Ou seja, foi a contradição de Constantino que criou nos católicos o hábito da veneração de imagens e relíquias. Depois disso, era fácil encontrar nas residências das pessoas imagens de Cristo, de Maria e de algum imperador, todas lado a lado.

Besançon continua explicando que no séc. VIII novo abalo sobre o uso das imagens aconteceu graças à ascensão do Islamismo, que começava a ganhar na época extensas populações de fieis no norte da África e na Ásia próxima de Roma. Os muçulmanos não admitiam qualquer tipo de imagem, mas, diferente dos judeus, que consideravam a proximidade excessiva do homem com Deus o motivo para a proibição das imagens, os muçulmanos entendiam que Deus estava longe demais dos homens, e por isso seria inadmissível representá-lo. Os novos questionamentos sobre o uso ou não da imagem para adoração, e até para simples adorno e estética de lugares, levaram quase um século para serem

debatidos e causaram uma profunda divisão entre os pensadores da Igreja. Segundo Besançon, esse foi o primeiro grande motivo que causaria no séc. XI o Grande Cisma, quando a Igreja dividiu-se entre a ocidental (católica apostólica romana) e a oriental (ortodoxa).

Mas os líderes católicos do ocidente preferiram continuar admitindo e tolerando os usos das imagens para adoração, pois, como afirma Besançon (1997, p. 13), “a Igreja (e, em primeiro lugar, os papas) tinha em vista sobretudo os ganhos em termos pastorais, as possibilidades que oferecia a imagem no sentido de educar e de empolgar a devoção.”

O historiador Peter Burke (1989) confirma essa hipótese quando dá o exemplo do papa Gregório, o Grande (que foi papa de 590 a 604) e sua forte sugestão aos missionários de sua época para que não destruíssem os templos pagãos na Inglaterra, visando assim uma adaptação gradual dos pagãos ao cristianismo, ao mesmo tempo em que dizia que “as pinturas eram os livros dos iletrados” (p. 254), ou seja, admitindo também a tolerância à veneração das imagens.

Importante notar que as letras nunca são questionadas. Entre os gregos, as palavras escritas foram mal vistas apenas no começo da civilização, antes do séc. IX a.C., quando o trabalho de memória e narração dos poetas era considerado sagrado e a palavra escrita seria então uma ameaça a esse trabalho. Entre os judeus, a palavra escrita sempre fora sagrada e intocável.
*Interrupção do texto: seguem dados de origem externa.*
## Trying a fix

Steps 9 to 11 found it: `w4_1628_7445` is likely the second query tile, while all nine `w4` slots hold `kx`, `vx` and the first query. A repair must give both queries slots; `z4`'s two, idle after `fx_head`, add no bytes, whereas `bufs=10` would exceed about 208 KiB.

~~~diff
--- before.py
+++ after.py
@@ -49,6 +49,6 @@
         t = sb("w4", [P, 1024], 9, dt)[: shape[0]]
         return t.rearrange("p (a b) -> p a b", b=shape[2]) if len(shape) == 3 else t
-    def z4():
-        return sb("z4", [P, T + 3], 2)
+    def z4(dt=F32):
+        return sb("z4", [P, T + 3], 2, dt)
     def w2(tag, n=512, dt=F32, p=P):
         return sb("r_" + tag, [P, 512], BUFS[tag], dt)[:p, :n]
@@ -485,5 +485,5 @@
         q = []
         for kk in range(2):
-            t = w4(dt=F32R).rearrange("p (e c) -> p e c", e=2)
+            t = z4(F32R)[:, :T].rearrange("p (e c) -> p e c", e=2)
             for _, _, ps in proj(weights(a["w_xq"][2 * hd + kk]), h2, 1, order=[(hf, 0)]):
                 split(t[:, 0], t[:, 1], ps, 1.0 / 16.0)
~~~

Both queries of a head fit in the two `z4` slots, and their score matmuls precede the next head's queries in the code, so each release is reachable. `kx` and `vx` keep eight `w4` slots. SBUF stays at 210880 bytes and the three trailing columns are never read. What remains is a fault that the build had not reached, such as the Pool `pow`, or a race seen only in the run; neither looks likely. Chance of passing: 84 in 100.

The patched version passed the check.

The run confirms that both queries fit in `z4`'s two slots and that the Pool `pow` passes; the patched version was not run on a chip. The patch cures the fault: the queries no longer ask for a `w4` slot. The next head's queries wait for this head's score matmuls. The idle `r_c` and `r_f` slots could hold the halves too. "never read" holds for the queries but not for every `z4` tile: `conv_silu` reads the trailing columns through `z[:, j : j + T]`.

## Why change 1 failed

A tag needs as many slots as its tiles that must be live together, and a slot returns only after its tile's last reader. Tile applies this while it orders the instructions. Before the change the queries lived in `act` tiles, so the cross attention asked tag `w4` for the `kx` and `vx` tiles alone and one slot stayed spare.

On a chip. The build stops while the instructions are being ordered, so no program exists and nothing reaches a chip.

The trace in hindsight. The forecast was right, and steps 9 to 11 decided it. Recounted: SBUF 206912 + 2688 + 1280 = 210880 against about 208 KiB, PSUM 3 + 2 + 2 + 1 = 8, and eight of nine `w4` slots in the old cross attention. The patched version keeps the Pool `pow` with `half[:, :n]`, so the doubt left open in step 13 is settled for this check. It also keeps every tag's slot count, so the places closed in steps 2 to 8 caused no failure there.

E entre os pensadores cristãos de todas as épocas, a palavra escrita sempre fora uma ferramenta essencial na evangelização – as cartas de Paulo são o primeiro e mais importante exemplo. E como mostrado, na verdade o grande problema das imagens era a possibilidade de elas representarem homens e deuses, mas, como nunca houve interesse em discutir mais amplamente a questão, ou talvez pelo tabu de uma discussão como esta ser tão grande, nunca se pensou que outras imagens além das letras poderiam ser transmissoras de sentidos e capazes de diálogos tanto quanto a fala e a escrita de letras.

Flusser (2007) também corrobora a tese de que houve uma valorização histórica dos códigos escritos pelos povos ocidentais, decorrência direta da fusão dos pensamentos grego e judaico.

Figura 15: O não santo idolatrado.

Fonte: https://pt.wikipedia.org/wiki/ Constantino

Ronaldo Entler (2014, p. 140) oferece outro ponto de vista sobre o assunto: “É contra o esquecimento que a imagem ganhou espaço no mundo, desde as civilizações antigas.” A imagem é a negação do esquecimento, ela serve para nos lembrarmos dos deuses, dos mortos e até dos vivos ausentes ou distantes. E é por isso que ela está em tantas culturas, mais ou menos valorizada conforme a época. E foi também pela possibilidade do esquecimento que muitos tiraram proveito da imagem de forma poética, ambígua e flexível, nascendo assim o que conhecemos por “arte”. Relembrando o exemplo de Constantino e a preservação de suas próprias imagens, faz sentido pensar que, apesar do caráter religioso, as imagens serviram mesmo como transmissoras de memórias, mesmo quando essa memória fosse essencialmente religiosa. Por outro lado, as palavras exercem a mesma função de negação do esquecimento. Podemos dizer então que ambas comunicam, o que muda é o jeito que fazem para comunicar e evocar sentidos.

As coisas iriam mudar, mais uma vez, entre os séculos XIV e XV, quando da abertura econômica e cultural da Europa para os mundos árabe e asiático, que levaram à Renascença e à valorização da arte em geral, bem como com a invenção da prensa móvel e com a descoberta do Novo Mundo.